In a similar vein, ‘melancholia of caramel afternoons’ moves from the mythical to the contemporary with spectacular elision:

nirvana  
the night’s cologne caging in
missing hinges from its macho wings
on the wall of memory
Sabrina arrives through the urgent ringtone

The second section of the collection, ‘M’ is akin to work seen in Poems of Lưu Diệu Vân, Lưu Mêlan & Nhã Thuyên (Vagabond Press, 2013), extending Vân’s poetry both in theme and imagery, nailing the acerbic line. ‘to a younger poet self’ and ‘naïve writer’ respectively look back in sardonic reappraisal: of, firstly, an early love affair; and, secondly, of early flurries onto the literary circuit.
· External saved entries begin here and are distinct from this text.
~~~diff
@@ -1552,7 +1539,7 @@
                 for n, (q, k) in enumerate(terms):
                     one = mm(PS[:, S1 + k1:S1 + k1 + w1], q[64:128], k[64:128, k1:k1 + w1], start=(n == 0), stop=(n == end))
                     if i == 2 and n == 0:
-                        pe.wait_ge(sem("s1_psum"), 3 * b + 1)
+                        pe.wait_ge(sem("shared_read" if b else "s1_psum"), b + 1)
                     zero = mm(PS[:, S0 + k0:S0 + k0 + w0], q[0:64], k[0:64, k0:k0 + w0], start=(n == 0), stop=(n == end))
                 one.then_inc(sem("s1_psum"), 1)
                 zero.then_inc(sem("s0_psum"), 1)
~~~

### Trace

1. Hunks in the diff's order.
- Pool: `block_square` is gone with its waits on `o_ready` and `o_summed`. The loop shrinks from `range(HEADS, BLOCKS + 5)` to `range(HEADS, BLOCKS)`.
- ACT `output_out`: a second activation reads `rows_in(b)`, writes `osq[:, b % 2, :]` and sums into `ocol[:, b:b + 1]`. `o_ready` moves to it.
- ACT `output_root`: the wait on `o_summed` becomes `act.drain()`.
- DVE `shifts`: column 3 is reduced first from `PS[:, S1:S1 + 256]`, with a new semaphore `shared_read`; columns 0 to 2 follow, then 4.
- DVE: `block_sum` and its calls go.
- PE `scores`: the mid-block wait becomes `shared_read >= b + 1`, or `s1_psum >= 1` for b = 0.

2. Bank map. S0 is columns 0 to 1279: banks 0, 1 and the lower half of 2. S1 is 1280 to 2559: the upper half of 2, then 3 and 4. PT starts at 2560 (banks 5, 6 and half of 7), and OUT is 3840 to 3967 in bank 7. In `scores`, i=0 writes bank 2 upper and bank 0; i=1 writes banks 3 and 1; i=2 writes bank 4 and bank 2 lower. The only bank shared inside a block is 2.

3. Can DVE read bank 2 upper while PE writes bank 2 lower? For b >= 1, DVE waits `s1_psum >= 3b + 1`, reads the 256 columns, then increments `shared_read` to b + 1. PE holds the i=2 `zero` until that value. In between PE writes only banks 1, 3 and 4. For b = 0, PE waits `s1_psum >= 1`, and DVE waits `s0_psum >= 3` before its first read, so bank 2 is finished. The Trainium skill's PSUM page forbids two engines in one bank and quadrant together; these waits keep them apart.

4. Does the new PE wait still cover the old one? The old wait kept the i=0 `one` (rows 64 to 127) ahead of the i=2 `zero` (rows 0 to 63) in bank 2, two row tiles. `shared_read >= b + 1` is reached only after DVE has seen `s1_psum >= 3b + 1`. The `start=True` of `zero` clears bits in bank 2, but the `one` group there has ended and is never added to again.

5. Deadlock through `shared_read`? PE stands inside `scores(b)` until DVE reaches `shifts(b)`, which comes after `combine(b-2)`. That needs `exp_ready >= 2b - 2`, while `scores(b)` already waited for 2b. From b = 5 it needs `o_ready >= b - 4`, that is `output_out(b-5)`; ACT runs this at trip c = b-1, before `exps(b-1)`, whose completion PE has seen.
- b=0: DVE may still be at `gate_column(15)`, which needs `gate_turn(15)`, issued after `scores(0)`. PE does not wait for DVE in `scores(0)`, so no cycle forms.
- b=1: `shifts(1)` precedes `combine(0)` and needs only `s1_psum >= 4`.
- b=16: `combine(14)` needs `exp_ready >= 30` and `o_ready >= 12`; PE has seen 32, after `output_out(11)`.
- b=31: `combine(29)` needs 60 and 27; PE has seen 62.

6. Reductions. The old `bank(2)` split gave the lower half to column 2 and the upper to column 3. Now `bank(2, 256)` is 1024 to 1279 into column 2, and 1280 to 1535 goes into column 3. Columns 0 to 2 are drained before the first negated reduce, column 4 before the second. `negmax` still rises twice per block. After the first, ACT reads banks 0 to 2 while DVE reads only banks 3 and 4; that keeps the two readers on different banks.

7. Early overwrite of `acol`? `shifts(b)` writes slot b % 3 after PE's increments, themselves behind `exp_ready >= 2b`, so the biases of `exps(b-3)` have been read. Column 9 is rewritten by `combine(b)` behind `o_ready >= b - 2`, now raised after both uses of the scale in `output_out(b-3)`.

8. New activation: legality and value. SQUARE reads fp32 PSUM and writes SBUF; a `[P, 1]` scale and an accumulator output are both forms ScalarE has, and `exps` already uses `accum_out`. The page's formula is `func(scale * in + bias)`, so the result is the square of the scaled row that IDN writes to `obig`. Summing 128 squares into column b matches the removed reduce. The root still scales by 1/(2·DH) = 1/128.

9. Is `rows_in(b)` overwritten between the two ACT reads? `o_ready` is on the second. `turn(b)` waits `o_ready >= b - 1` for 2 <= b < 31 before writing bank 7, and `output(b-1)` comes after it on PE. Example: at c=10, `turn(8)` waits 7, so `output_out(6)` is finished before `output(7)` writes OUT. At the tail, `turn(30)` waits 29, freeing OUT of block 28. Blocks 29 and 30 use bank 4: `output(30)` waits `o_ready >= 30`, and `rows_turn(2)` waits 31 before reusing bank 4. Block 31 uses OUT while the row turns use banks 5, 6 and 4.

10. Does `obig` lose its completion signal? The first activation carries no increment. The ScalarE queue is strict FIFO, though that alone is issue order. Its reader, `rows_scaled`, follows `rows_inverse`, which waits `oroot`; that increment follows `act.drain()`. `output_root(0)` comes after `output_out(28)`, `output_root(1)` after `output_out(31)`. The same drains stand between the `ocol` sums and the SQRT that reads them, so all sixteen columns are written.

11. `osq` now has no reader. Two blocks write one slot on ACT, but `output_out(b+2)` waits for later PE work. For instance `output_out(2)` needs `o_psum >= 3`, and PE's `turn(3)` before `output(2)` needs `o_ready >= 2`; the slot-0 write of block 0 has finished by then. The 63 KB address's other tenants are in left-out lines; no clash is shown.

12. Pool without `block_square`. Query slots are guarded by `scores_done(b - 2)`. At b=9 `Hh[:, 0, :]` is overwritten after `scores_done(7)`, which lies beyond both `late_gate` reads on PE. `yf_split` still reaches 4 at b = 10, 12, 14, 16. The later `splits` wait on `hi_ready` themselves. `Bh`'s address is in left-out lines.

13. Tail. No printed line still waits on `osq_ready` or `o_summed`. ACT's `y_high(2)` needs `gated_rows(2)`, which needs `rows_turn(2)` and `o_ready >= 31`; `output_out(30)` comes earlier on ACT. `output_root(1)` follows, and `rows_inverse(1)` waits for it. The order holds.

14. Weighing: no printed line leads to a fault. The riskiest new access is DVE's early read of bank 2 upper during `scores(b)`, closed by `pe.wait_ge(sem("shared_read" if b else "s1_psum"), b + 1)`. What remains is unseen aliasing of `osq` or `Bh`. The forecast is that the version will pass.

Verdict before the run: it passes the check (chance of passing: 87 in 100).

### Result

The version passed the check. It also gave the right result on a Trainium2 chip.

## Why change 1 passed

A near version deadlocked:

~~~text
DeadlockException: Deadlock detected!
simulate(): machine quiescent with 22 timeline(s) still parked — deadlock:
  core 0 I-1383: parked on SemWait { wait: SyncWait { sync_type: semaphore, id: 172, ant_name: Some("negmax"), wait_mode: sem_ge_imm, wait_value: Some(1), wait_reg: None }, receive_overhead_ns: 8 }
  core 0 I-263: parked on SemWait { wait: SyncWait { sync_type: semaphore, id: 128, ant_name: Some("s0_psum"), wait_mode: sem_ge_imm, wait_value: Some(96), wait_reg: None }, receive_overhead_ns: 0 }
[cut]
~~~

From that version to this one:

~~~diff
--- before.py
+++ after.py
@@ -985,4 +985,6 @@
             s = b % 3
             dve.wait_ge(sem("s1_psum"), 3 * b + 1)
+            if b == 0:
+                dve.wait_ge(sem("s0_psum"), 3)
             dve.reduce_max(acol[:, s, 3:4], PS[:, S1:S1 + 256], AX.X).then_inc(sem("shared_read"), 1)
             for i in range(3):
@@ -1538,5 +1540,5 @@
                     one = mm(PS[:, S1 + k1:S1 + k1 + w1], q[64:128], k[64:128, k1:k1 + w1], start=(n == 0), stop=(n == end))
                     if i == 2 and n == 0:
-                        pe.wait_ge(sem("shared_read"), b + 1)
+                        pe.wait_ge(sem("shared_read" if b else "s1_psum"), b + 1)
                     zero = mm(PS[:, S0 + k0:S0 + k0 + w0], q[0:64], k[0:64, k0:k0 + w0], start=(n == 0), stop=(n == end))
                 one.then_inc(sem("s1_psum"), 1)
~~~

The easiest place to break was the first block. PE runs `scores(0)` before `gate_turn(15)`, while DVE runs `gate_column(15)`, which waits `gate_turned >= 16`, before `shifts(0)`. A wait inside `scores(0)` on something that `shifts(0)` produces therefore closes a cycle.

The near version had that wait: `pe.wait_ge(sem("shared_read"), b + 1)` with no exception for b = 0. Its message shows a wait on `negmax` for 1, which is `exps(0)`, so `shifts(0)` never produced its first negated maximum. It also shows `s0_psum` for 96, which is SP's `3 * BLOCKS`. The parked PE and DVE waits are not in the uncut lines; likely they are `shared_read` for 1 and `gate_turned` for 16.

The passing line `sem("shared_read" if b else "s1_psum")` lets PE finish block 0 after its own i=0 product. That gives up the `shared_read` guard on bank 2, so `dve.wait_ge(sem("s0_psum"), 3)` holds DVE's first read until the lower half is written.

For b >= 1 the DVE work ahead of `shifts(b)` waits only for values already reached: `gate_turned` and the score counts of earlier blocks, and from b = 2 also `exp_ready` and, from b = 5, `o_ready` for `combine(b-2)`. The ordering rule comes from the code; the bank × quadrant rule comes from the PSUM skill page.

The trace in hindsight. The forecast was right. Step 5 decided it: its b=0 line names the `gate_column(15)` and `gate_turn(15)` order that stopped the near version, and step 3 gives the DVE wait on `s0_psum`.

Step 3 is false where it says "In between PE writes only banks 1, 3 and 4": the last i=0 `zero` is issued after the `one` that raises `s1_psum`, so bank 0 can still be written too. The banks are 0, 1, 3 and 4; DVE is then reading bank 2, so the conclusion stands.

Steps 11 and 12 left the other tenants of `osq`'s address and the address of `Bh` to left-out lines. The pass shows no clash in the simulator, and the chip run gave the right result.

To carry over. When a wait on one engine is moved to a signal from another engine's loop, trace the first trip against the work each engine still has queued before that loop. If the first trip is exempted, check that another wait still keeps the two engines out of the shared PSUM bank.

In ‘to a younger poet self’, the ‘Big Heartbreak’ is framed with literary reference:

all your twenty-two self-pities
a fatal infatuation for Rumi and e.e.cummings
insomnias yet of age
jolts of maiden pain
love smog tints grays of verses
laments vicariously postaged to Neruda

Its references morph into an effectively crafted take on writing and the body:

you shatter into creation
the feminist phoenix way
riding in the dark on the biro’s horn
rendering poisoned sensations savable
chastity’s optional to tame metaphors
you jump through a needle’s eye
avoiding the thread’s pull

‘naïve writer’ also sees the collection open itself up to some narrative savagery. In Vân’s view, literary PR appears as the selling of self, where ‘the writer’s skin must be as thick as their copious flows of / topless appearance on the fictional bed’, this ‘literary reception / bed, on which not a single space is deserted’, from which the speaker is suddenly excluded, ‘forever trapped outside’.